Intussusception results from vigorous contractions due to intestinal irritation, which force a segment of an intestine to teloscope into the lumen of a more relaxed adjacent segment. A normograde intussusception is the most common, but retrograde intussusception has also been reported. Intussusception normally occurs due to gastrointestinal disease, although it is often hard to identify the cause. Parasites, infectious enteritis, metabolic disorders, foreign bodies, history of recent intestinal surgery, intestinal masses have all been known to associate with intussusception. Chronic intussusception can occur with little haemodynamic changes.
Intussusceptions can occur along any length of the intestine, however, ileocolic and jejunojejunal intussusceptions are the most common. More caudal intussusception can cause it to protrude from the rectum. This has to be distinguished from a rectal prolapse. In intussusception, it is possible to pass a probe next to the anus, but not in rectal proplapse.
Initially, a partial obstruction results. Overtime, this progresses to a complete obstruction, with obstruction of venous return, arterial occlusion and avulsion of vessels. The intestinal walls become oedematous, ischaemic and turgid, resulting in devitalisation if not treated. Adhesion can occur in long standing cases due to fibrin deposition.
Diagnosis
Clinical Signs
Acute Intussusception
- Vomiting
- Diarrhoea; bloody mucoid faeces
- Abdominal pain
- Palpable sausage-shaped mass in the abdomen
- Tenesmus; in cases of ileocaecocolic intussusception
- Haematochezia; in cases of ileocaecocolic intussusception
Chronic Intussusception
- Intermittent diarrhoea
- Depression, anorexia and emaciation
Diagnostic Imaging
Radiography
- Plain abdominal radiography may reveal obstruction in the intestines. This, however, may not be present in cases of partial, chronic or intermittent intussusception. Jejunojejunal intussusception is reported to show signs of obstruction more commonly compared to ileocolic intussusception. A mass may be seen on radiograph.

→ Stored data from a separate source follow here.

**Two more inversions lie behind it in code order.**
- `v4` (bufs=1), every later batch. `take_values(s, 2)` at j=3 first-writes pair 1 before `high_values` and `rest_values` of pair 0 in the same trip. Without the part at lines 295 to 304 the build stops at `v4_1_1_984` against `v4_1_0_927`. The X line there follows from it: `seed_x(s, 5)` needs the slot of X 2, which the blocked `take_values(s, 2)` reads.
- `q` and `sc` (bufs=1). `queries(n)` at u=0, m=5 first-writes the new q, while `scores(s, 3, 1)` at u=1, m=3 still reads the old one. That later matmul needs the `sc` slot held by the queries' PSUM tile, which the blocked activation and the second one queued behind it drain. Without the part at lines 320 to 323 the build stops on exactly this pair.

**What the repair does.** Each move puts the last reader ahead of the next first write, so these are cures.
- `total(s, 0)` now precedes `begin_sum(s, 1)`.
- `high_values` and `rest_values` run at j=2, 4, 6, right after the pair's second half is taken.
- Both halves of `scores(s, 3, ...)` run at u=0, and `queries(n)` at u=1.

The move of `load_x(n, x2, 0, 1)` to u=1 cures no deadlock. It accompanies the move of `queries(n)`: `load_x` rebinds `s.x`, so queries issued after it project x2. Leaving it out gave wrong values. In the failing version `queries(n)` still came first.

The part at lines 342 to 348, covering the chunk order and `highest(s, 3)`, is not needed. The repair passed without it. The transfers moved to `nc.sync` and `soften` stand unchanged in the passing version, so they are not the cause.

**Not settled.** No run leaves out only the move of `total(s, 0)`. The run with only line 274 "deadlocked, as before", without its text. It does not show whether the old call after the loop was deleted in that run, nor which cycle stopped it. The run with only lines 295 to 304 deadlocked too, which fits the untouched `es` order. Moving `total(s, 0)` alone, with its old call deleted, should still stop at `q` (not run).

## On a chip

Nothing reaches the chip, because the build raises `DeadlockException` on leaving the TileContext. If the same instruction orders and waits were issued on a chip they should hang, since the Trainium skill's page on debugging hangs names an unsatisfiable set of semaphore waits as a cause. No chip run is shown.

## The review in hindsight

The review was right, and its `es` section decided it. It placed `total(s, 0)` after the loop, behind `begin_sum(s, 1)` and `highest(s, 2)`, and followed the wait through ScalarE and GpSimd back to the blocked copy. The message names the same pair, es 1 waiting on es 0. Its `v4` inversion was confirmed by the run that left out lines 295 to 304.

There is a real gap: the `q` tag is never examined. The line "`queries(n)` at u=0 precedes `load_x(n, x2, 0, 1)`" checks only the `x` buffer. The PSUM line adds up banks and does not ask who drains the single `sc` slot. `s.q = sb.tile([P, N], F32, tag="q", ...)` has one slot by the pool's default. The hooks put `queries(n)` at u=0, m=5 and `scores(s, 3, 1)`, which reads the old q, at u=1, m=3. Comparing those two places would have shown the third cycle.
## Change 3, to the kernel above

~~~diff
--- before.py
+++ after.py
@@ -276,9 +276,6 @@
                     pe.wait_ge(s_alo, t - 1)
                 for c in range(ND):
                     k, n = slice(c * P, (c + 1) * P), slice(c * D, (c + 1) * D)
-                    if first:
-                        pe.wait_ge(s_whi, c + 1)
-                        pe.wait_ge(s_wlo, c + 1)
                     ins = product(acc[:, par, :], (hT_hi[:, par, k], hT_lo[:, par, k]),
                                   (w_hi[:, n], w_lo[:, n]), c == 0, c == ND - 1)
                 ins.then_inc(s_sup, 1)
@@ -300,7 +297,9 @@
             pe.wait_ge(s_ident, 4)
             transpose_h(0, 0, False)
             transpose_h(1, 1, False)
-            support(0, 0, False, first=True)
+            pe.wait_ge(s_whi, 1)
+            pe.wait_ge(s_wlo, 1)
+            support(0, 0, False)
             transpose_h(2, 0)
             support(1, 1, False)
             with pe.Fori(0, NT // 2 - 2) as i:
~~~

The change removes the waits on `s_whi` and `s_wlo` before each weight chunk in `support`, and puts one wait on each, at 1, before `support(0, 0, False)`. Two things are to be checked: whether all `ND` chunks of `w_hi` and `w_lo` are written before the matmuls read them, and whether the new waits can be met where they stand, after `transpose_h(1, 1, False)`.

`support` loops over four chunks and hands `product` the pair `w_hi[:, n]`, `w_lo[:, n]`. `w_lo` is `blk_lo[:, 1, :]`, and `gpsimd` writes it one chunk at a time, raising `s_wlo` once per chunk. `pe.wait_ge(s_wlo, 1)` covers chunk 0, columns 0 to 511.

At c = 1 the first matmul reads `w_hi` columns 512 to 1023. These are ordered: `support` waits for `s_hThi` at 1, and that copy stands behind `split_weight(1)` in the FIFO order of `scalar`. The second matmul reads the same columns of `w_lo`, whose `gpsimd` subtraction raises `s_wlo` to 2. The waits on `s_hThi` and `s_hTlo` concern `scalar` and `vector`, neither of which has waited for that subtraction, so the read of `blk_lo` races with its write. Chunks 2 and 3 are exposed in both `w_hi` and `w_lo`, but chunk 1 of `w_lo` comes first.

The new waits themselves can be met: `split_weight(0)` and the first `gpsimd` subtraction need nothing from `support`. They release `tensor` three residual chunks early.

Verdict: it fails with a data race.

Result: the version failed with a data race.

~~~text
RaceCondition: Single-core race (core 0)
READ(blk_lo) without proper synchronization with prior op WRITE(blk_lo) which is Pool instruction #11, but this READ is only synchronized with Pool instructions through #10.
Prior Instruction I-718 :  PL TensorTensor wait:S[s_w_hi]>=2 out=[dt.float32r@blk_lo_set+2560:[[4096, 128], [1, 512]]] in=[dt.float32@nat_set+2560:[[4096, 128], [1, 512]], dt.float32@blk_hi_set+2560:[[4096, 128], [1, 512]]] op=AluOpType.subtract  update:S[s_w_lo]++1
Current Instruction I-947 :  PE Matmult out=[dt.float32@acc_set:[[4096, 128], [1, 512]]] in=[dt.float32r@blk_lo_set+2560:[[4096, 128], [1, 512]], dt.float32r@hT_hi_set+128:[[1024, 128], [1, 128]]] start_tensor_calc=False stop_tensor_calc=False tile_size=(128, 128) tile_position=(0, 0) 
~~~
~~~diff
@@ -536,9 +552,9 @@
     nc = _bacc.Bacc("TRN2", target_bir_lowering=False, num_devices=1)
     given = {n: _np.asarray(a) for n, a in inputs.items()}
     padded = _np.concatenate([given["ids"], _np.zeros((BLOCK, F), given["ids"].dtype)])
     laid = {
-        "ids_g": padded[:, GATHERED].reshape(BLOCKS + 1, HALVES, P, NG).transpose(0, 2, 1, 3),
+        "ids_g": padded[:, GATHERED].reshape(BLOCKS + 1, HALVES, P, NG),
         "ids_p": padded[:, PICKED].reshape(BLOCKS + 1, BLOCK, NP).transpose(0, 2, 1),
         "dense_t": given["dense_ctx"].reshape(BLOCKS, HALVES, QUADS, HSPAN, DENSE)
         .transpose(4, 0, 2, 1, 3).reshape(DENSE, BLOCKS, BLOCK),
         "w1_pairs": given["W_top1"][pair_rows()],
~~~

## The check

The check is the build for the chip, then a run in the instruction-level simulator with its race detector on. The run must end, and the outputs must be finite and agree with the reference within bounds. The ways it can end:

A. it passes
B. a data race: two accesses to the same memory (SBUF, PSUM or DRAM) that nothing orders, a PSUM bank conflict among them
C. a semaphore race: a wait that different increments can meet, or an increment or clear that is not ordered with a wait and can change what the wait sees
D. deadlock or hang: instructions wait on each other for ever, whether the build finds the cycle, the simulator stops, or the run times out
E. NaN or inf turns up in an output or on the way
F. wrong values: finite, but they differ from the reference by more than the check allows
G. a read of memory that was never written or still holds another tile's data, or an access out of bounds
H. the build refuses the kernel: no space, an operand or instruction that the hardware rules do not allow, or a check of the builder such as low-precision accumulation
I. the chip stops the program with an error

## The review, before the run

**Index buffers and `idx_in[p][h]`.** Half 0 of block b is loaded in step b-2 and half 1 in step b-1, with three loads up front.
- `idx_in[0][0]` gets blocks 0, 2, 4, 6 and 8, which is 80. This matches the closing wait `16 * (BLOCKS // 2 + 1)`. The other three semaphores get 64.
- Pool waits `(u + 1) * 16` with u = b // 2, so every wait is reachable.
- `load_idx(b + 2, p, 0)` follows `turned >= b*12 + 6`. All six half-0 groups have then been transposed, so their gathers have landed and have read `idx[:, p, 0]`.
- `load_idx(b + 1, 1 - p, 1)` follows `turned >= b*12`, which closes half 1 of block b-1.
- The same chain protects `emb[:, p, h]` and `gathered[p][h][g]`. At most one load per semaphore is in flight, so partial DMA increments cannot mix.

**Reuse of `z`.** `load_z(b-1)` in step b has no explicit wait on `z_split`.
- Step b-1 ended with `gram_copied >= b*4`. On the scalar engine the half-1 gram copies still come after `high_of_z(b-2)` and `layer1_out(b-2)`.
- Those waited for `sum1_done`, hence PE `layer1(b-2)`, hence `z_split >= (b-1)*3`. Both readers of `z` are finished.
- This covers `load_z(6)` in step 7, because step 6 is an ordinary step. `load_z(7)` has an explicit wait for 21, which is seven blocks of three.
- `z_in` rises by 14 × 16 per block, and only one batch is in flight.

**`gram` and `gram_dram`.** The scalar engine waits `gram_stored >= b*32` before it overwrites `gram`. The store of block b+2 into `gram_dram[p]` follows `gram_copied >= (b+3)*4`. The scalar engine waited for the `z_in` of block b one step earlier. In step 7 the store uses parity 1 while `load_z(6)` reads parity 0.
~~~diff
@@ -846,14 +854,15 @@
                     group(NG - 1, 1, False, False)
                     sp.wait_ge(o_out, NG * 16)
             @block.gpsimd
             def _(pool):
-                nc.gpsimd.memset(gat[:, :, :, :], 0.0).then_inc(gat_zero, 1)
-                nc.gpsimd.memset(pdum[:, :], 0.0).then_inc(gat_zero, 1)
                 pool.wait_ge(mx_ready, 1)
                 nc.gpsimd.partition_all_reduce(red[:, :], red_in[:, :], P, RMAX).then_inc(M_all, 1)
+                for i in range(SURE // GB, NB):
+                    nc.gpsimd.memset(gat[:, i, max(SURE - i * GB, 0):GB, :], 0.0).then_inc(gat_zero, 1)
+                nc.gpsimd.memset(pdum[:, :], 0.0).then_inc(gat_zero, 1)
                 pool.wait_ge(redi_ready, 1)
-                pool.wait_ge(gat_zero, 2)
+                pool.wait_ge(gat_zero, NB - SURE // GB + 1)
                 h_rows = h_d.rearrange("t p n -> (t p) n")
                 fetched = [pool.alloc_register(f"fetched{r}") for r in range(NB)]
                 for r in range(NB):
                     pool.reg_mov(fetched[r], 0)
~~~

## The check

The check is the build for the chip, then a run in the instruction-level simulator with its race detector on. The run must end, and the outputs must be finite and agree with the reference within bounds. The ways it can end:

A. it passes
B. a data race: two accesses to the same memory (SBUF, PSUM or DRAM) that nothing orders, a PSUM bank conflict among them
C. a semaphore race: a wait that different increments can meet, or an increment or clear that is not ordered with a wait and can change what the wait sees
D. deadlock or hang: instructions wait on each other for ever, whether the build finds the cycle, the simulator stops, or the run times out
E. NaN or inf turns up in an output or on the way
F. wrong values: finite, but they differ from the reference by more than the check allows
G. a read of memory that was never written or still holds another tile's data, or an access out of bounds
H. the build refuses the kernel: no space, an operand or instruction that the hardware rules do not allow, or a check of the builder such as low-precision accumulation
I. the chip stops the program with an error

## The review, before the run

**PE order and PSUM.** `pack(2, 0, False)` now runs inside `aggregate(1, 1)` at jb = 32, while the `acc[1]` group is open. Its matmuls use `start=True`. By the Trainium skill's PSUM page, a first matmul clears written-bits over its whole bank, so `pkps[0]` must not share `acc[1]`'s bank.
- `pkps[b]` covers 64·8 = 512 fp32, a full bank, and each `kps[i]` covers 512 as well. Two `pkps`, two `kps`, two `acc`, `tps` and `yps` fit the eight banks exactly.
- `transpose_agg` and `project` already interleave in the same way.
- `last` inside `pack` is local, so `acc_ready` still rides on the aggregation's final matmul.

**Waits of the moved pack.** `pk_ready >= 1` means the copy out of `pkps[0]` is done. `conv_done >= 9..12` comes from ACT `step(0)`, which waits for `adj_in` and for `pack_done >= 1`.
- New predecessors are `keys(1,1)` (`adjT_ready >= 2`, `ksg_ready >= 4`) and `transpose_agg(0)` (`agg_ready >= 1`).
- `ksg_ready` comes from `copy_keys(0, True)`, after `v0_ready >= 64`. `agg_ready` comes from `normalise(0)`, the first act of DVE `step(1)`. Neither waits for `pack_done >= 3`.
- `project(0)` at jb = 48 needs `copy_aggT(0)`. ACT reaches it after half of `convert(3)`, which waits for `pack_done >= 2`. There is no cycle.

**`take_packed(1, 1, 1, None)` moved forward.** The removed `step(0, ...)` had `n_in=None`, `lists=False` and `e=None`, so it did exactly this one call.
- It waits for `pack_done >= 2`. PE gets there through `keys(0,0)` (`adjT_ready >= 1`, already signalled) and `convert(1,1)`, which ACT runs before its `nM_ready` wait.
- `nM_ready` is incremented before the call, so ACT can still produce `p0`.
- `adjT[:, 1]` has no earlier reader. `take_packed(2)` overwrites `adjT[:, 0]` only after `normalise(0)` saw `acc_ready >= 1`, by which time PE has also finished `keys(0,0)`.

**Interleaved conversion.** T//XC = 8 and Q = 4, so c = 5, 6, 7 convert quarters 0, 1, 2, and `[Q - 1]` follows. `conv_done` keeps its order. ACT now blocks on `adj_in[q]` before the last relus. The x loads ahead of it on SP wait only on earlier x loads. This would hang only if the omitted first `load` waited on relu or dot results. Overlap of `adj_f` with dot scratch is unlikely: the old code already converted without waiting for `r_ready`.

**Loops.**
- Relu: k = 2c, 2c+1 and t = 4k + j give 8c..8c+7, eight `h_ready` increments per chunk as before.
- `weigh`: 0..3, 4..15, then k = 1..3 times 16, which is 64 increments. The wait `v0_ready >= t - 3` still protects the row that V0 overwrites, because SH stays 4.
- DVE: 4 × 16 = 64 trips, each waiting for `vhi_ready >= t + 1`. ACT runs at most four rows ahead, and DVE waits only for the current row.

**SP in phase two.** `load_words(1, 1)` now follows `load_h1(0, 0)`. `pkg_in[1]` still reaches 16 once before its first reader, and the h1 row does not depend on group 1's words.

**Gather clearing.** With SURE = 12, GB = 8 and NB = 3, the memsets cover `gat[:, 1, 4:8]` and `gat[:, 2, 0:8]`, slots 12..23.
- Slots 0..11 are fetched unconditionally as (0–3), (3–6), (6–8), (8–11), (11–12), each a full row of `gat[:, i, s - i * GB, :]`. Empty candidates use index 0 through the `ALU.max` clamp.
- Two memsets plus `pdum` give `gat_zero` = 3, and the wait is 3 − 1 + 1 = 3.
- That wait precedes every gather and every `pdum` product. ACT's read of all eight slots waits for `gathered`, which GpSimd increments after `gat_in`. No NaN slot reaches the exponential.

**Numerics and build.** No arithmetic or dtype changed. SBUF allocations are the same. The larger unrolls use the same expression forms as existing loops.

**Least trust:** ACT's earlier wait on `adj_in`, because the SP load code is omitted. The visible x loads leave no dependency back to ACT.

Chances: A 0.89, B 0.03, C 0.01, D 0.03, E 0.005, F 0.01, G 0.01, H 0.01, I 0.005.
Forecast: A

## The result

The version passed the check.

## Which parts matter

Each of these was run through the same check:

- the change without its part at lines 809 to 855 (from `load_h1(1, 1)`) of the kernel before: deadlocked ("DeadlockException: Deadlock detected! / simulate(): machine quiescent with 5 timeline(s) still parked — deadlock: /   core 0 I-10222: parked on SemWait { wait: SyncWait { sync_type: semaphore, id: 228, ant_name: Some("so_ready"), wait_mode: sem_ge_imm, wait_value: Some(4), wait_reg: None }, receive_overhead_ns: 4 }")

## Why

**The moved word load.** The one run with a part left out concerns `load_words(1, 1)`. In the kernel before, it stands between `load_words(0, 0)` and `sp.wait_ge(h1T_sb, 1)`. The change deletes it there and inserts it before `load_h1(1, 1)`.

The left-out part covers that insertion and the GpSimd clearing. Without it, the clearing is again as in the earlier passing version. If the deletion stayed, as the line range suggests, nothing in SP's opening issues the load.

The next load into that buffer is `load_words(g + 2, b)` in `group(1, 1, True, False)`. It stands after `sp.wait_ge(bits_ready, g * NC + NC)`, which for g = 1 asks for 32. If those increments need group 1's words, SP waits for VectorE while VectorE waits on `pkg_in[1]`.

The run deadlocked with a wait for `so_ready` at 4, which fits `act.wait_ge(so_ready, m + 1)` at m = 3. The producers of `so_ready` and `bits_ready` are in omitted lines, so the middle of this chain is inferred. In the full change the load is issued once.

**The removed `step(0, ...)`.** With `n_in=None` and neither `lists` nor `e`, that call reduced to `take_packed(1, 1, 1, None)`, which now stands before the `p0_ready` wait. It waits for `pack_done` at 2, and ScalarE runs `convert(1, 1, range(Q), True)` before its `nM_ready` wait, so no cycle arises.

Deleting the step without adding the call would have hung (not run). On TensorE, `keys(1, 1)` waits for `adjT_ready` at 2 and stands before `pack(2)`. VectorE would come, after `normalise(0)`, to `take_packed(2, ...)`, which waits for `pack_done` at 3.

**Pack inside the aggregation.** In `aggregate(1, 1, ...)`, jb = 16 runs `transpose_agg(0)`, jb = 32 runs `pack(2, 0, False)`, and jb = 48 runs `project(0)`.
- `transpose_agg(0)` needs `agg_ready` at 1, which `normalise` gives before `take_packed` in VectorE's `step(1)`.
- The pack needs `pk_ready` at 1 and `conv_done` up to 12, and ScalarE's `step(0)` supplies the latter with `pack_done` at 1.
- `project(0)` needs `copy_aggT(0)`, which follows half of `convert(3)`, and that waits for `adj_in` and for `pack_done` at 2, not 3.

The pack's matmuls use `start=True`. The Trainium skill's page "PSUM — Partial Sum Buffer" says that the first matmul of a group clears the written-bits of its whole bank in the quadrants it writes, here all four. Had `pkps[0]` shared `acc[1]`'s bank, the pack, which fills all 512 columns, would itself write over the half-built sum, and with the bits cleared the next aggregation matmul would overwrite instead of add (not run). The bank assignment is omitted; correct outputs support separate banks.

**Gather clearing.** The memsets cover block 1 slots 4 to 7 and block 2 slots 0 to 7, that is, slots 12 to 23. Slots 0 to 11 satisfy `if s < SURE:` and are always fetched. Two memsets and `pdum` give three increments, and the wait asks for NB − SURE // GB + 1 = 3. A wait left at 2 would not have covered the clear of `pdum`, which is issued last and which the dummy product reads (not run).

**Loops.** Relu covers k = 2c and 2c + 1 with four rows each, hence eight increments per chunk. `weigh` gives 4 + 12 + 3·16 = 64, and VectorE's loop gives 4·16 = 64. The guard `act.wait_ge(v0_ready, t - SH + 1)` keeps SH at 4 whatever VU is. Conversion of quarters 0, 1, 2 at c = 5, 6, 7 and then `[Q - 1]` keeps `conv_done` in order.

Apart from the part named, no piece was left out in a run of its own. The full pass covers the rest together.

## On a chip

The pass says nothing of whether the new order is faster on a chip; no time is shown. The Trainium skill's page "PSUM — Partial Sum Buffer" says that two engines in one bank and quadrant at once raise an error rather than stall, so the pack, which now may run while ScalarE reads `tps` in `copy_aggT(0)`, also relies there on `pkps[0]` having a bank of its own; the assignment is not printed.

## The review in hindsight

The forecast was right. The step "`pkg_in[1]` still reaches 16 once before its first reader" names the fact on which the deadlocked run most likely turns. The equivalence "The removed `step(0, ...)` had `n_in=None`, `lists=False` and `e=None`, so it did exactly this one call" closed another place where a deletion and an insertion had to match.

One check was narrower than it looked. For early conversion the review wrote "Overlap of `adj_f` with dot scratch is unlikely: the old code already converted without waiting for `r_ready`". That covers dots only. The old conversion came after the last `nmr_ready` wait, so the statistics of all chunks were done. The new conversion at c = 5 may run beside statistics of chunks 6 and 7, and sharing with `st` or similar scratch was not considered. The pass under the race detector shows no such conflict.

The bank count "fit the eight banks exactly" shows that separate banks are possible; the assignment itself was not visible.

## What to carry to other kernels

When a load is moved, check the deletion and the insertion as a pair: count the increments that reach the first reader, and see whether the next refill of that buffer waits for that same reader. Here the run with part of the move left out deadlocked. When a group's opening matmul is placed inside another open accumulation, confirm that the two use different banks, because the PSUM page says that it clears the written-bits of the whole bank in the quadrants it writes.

- A barium enema or upper gastrointestinal contrast study can be useful in identifying the site of obstruction. This should be used with care as leakage of contrast into the abdominal cavity will result in peritonitis.
Ultrasonography
Abdominal ultrasound is a good diagnostic tool for intussusception. On a transverse section, a hyperechoic target mass in the centre with multiple hyperechoic and hypoechoic concentric ring is seen. On a longitudinal section, multiple hyperechoic and hypoechoic lines are seen. The intestines may also be hypomotile and proximal fluid accumulation can occur.
Colonoscopy
This can be used to identify ileocolic or caecocolic intussusception.
Treatment
Medical
This may be used in causes where the intussusception can be reduced manually through the skin.
Surgery
Fluid therapy and correction of any electrolyte and acid-base derangements should be carried out as soon as possible. Surgery is usually required to manually reduce or resect and anastomosis or both. This decision depends on the viability of the intestines, as determined by the colour, vascular supply and presence or absence of peristalsis. Risks of complications include dehiscence of site of anastomosis, peritonitis, recurrence (11-20%, most common within 1-5 days post surgery), ileus, intestinal obstruction and short bowel syndrome. Recurrence can be treated with motility altering drugs or intestinal pexy or plication. It is important to preserve as much of the intestine as possible to avoid short bowel syndrome.
Prognosis
This depends on the location, completeness and period of the intusussception. The prognosis is good in animals treated with early surgical intervention and aggressive supportive care. The prognosis is worse for animals with perforated intestine and peritonitis.
References
- Barreau, P. (2008) Intussusception: Diagnosis and Treatment 33rd WSAVA Congress
- Ettinger, S.J. and Feldman, E. C. (2000) Textbook of Veterinary Internal Medicine Diseases of the Dog and Cat Volume 2 (Fifth Edition) W.B. Saunders Company.
- Fossum, T. W. et. al. (2007) Small Animal Surgery (Third Edition) Mosby Elsevier
- Hall, E.J, Simpson, J.W. and Williams, D.A. (2005) BSAVA Manual of Canine and Feline Gastroenterology (2nd Edition) BSAVA
- Nelson, R.W. and Couto, C.G. (2009) Small Animal Internal Medicine (Fourth Edition) Mosby Elsevier.